The sand exploded. The Hammer leaned forward, trying to pull the heavy weapon back up.

This was the opening. Daniel didn’t punch the body. He lifted his right leg high. He drove his heel down like a piston. He stomped directly onto the side of The Hammer’s knee.

He put all his weight into the blow.

CRUNCH!

It wasn’t a clean pop. It was the nasty sound of bone shattering and ligaments tearing. The giant’s knee caved inward.

The leg bent the wrong way, folding into a rough ’K’ shape. The Hammer let out a high-pitched scream. His support was gone. The giant fell sideways, hitting the ground in pain.

He was now at Daniel’s height. The Hammer dropped his club, reaching out to grab Daniel with his hands.

Daniel stepped into the danger zone. He locked his eyes on the side of the giant’s head. The soft spot where the bone was thin.

He clenched his fist and tucked his thumb. He drove his elbow forward. He put his whole body weight into the strike.

He twisted his hips, channeling the force from the ground up through his shoulder.

CRACK!

The sound was painfully loud, like a dry branch breaking.

Daniel’s elbow connected squarely with The Hammer’s face.

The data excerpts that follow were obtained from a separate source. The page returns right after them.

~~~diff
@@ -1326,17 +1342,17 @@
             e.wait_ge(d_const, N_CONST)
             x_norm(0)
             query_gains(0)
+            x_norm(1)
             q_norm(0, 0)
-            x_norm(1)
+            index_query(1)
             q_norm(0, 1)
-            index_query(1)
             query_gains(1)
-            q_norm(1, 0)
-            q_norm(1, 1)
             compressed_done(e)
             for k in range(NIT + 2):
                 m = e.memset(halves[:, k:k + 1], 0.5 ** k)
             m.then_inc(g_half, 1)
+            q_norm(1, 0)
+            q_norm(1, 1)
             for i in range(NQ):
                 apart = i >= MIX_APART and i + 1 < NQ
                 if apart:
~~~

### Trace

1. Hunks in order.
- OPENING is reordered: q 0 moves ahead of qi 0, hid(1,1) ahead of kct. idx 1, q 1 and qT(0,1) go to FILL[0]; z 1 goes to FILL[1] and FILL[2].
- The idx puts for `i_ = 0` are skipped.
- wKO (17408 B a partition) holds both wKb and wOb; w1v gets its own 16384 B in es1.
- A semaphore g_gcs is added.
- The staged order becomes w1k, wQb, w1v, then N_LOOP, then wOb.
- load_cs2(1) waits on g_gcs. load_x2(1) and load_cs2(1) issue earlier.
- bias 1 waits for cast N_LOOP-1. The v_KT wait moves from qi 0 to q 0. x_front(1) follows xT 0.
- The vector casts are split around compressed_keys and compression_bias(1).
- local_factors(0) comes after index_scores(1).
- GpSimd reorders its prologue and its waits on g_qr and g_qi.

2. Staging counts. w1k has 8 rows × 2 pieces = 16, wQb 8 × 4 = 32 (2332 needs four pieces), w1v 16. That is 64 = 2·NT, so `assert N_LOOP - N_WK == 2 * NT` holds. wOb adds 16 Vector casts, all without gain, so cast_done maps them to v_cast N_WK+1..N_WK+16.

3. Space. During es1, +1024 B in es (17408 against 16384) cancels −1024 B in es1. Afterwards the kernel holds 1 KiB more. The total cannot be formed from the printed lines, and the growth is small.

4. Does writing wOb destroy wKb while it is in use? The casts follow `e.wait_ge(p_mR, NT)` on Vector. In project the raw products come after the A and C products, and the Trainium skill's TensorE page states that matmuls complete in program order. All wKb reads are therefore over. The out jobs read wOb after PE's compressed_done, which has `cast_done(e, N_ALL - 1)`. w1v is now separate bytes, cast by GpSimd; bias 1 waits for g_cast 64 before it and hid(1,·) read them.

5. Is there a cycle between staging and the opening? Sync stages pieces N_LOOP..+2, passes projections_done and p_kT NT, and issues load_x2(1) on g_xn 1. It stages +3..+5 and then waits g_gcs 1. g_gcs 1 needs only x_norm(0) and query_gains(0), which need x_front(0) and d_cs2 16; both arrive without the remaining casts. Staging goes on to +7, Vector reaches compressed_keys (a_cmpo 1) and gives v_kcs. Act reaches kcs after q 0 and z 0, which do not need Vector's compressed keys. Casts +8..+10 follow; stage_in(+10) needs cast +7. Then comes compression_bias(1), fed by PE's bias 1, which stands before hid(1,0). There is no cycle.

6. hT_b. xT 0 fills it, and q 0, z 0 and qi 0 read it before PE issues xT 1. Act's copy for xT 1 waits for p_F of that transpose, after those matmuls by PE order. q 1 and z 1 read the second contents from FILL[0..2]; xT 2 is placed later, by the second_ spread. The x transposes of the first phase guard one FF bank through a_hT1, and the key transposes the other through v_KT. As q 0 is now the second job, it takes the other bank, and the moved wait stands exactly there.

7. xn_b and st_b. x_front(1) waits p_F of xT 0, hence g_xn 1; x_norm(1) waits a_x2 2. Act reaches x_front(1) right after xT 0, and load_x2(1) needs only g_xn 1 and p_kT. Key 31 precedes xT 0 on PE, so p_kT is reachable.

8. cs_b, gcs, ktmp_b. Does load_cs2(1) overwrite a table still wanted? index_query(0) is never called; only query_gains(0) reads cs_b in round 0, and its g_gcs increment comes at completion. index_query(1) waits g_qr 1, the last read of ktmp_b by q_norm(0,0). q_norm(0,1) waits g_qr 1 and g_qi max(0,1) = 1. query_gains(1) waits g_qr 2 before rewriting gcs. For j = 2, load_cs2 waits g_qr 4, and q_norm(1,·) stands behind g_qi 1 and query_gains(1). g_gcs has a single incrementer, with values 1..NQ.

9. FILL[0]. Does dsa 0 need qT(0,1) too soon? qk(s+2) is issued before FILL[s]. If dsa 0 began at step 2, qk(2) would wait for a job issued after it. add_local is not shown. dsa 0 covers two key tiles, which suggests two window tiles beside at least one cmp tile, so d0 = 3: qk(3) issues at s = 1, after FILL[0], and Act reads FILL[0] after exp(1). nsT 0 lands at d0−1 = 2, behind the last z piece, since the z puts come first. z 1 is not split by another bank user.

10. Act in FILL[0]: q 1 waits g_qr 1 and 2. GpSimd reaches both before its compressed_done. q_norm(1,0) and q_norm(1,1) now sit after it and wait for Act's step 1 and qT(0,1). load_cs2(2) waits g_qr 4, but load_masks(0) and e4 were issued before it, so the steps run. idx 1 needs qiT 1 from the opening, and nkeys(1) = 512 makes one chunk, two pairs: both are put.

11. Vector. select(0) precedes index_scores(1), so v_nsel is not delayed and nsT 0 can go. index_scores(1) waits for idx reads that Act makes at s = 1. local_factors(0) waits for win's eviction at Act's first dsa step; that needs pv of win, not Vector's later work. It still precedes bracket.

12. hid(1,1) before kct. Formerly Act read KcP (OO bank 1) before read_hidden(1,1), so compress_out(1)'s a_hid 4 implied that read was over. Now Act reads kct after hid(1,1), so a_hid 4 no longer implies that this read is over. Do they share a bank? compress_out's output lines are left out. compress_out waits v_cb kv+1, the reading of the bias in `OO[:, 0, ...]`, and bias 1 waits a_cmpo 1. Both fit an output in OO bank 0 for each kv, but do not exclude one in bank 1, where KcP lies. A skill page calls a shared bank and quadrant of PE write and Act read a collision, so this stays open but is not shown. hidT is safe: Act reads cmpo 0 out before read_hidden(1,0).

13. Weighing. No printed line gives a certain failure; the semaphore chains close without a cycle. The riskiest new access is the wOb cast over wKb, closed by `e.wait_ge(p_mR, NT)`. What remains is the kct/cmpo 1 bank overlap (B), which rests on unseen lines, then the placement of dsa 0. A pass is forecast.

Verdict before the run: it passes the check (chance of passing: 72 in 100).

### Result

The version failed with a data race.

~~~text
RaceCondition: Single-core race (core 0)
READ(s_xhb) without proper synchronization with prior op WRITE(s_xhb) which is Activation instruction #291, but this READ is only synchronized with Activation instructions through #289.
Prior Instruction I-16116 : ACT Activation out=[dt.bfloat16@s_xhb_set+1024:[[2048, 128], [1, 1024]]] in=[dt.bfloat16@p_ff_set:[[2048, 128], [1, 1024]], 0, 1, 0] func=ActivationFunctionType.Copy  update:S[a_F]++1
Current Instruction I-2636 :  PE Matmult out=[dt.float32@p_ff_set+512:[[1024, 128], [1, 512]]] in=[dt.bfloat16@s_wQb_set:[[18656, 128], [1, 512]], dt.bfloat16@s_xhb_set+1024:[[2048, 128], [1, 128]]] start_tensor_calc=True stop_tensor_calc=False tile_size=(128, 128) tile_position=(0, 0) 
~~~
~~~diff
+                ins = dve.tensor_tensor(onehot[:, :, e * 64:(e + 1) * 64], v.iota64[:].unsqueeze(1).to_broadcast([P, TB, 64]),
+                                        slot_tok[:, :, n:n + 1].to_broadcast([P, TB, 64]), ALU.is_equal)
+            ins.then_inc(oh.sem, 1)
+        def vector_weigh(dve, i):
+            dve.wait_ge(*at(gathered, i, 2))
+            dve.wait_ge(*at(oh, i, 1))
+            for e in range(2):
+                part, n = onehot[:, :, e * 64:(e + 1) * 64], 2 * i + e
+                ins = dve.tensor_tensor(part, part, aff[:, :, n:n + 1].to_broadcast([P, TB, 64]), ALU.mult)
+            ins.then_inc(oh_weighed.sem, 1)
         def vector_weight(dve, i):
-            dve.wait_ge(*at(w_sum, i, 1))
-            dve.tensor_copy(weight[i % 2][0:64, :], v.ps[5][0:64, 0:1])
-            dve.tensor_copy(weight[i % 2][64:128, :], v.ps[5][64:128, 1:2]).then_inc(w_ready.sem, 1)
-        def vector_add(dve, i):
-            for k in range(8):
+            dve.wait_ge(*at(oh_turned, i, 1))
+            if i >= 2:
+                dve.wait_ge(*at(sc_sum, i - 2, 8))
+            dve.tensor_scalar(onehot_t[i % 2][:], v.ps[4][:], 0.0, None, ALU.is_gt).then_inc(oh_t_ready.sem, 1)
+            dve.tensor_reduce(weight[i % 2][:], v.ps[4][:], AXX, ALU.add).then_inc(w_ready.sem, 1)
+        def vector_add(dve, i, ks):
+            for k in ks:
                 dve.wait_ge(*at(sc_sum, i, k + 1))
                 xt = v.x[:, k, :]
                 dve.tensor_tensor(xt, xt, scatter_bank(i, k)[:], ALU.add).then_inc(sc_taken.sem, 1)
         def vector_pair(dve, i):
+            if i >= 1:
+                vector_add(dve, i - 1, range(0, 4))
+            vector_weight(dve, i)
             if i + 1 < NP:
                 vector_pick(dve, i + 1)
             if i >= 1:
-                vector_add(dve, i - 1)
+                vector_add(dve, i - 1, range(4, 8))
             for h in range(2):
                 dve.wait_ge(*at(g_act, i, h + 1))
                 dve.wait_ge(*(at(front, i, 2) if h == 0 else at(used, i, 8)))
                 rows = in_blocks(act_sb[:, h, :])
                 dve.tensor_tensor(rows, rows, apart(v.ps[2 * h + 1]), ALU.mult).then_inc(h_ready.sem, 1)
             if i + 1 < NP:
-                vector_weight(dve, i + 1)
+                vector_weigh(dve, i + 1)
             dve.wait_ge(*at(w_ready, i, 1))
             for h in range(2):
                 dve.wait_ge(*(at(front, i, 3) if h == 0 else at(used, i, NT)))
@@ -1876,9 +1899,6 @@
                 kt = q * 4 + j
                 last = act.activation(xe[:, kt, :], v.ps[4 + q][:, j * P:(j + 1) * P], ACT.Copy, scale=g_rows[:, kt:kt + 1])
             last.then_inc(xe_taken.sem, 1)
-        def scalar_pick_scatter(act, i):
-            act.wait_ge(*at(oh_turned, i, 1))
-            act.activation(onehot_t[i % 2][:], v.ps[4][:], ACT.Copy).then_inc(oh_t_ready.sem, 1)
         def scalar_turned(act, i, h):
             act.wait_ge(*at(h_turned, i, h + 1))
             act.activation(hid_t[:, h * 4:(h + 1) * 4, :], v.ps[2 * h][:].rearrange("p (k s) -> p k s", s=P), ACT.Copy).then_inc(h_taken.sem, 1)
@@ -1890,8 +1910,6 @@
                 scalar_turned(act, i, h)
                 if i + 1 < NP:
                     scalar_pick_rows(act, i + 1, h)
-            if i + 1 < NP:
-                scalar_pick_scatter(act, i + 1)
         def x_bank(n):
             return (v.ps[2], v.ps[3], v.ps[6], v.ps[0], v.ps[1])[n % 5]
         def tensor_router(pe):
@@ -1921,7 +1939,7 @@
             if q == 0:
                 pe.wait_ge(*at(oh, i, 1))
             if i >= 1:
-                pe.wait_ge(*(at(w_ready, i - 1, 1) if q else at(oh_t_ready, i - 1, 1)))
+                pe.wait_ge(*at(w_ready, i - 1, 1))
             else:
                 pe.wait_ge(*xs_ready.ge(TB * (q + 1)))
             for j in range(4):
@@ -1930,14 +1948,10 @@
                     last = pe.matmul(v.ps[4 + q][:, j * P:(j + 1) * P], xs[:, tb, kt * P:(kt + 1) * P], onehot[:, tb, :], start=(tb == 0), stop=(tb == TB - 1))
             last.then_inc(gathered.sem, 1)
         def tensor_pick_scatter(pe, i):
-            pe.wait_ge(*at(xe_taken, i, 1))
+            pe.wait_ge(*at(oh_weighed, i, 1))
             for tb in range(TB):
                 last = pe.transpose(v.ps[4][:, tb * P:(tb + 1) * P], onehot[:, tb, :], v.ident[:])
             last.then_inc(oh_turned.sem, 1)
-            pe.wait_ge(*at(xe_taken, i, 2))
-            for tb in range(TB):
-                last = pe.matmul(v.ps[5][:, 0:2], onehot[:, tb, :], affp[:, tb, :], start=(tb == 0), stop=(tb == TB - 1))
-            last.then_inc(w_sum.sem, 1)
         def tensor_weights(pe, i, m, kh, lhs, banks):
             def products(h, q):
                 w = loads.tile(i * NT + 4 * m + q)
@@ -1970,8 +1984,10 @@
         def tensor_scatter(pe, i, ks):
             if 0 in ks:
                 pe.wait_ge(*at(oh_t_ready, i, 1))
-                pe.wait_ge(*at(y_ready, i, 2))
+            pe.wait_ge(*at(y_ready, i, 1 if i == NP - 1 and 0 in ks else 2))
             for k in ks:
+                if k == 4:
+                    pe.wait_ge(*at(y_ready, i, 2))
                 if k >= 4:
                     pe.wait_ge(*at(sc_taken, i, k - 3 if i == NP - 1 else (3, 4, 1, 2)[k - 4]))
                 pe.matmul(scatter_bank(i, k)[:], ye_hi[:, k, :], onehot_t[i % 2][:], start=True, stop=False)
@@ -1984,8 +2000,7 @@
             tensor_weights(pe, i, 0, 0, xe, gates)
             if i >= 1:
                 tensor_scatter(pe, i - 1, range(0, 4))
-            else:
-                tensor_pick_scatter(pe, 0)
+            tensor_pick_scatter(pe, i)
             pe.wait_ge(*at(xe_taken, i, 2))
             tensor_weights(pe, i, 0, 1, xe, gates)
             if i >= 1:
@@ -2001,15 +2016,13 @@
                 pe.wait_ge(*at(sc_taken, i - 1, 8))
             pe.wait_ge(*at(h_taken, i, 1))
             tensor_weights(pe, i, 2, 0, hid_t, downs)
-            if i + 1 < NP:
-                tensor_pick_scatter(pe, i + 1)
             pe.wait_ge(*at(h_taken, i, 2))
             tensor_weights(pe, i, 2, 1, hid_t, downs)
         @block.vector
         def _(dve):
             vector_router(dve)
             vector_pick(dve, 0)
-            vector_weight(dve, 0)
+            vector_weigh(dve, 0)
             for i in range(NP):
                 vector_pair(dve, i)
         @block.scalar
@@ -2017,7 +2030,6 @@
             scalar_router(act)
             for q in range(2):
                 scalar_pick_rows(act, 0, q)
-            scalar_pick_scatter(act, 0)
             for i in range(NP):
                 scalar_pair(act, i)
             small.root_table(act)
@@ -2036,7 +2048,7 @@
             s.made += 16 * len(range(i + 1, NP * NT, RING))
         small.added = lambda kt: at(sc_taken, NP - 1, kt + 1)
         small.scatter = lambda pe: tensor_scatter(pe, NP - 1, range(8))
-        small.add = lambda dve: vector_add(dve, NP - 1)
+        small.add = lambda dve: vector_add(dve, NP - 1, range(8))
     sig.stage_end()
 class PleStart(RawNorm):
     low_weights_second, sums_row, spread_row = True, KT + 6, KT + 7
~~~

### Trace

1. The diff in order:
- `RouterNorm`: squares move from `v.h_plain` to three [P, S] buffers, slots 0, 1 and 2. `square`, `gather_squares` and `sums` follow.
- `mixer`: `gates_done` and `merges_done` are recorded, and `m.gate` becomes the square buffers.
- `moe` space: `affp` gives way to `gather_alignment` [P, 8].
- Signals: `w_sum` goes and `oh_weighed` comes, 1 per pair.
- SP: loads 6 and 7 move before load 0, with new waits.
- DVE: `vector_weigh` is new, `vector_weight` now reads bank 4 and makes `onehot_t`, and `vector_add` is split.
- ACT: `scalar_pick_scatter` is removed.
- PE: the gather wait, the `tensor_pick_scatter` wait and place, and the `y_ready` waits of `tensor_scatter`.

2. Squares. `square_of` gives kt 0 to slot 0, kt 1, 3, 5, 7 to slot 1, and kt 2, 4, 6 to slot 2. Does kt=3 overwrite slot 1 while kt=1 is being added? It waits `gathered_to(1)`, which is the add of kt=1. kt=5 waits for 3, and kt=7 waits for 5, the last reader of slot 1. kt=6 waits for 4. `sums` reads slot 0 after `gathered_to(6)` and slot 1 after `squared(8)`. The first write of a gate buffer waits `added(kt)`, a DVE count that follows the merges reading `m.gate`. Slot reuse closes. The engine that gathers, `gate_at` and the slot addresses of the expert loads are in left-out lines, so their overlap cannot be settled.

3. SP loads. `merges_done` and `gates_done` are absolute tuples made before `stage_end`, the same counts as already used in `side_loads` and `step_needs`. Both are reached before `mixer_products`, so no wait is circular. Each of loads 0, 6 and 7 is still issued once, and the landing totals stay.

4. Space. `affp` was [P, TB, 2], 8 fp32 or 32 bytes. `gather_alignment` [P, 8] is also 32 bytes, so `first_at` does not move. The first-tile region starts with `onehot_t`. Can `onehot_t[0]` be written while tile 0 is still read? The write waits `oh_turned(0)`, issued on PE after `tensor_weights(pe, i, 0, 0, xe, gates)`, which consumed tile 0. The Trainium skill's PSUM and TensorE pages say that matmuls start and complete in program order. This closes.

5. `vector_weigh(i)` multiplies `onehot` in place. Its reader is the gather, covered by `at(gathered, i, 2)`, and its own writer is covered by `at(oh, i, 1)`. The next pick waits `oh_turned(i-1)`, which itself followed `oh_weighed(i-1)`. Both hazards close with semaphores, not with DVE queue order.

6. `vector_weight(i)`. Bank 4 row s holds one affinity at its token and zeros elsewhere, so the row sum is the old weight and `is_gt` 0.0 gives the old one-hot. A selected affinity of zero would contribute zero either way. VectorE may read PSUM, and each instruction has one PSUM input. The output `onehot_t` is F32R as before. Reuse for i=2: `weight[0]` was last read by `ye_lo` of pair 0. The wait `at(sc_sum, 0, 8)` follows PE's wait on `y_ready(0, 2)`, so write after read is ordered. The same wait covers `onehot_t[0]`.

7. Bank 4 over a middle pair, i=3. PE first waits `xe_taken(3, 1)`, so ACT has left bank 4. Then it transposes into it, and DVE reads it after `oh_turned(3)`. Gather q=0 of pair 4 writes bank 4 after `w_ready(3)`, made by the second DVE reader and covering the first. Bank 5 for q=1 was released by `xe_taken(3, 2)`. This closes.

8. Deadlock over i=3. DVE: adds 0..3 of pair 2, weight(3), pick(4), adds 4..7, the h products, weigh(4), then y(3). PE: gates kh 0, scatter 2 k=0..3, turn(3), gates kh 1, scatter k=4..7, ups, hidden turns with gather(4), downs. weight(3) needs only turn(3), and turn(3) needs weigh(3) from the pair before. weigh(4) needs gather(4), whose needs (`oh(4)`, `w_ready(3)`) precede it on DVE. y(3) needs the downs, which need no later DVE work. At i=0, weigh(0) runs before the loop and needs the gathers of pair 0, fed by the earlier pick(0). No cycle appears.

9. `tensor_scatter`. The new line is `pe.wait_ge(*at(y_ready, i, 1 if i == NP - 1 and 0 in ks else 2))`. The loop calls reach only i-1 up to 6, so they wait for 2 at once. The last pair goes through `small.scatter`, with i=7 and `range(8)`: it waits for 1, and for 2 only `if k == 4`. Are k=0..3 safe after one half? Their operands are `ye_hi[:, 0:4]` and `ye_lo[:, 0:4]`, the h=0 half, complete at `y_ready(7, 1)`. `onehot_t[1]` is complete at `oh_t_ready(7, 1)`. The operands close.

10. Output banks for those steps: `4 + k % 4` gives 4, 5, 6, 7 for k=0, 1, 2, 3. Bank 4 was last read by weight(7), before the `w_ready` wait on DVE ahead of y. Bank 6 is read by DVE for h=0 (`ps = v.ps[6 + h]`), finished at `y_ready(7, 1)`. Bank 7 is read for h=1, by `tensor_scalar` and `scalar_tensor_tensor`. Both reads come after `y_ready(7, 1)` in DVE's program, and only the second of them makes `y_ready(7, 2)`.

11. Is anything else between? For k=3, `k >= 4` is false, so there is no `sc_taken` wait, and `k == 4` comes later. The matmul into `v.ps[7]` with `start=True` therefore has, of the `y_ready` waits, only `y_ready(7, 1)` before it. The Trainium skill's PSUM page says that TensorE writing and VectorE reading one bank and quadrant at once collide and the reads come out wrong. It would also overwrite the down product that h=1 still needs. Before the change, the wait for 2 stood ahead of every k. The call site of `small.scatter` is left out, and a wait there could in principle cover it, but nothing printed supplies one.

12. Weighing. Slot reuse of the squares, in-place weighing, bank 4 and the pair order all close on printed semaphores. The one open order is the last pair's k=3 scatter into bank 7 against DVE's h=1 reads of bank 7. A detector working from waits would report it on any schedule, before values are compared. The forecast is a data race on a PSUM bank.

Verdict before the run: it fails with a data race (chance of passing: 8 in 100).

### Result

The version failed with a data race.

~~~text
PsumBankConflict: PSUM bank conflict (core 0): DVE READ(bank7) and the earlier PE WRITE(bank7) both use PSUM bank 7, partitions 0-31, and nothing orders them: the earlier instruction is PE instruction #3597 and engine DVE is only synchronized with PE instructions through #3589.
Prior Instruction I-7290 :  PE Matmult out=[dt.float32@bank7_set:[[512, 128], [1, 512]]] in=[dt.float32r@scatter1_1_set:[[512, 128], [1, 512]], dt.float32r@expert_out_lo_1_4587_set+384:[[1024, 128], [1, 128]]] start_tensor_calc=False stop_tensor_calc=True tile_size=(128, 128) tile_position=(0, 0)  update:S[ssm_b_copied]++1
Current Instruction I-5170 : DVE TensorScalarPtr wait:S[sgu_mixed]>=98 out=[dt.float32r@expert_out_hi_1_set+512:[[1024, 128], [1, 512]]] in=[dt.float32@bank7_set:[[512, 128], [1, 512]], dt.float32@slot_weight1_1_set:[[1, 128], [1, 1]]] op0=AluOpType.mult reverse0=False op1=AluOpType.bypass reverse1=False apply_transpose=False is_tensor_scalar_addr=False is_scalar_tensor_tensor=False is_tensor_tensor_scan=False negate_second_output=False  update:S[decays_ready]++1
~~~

The giant’s eyes rolled back into his head instantly.

He staggered for a second,then he collapsed. He slammed face-first into the sand and stayed still.

Silence fell over the arena.

The jeers stopped. The booing stopped.

Daniel stood over the fallen giant. He was panting hard. His chest heaved with every breath.

He looked up at the crowd. He didn’t smile. He didn’t celebrate. He just stared at them with dead eyes.

Then, the roar began. It started with the Forsaken. A wild cheering. Then the Iron Pact joined in, banging their spears against their shields. Even the Serpent’s Coil roared in appreciation.

"Winner!" the arena master announced, sounding surprised. "The Mad Dog!"

Daniel looked up toward the rocks. He saw Gideon. The old man didn’t cheer. He just tipped his head in a small nod of approval.

Daniel turned and walked toward the exit gate. He had survived the first match. He had earned his credits. But more importantly, he had proven something to himself. He didn’t need the System to be dangerous.

He just needed to be smart, and he needed to be brutal. One match down. Nine to go!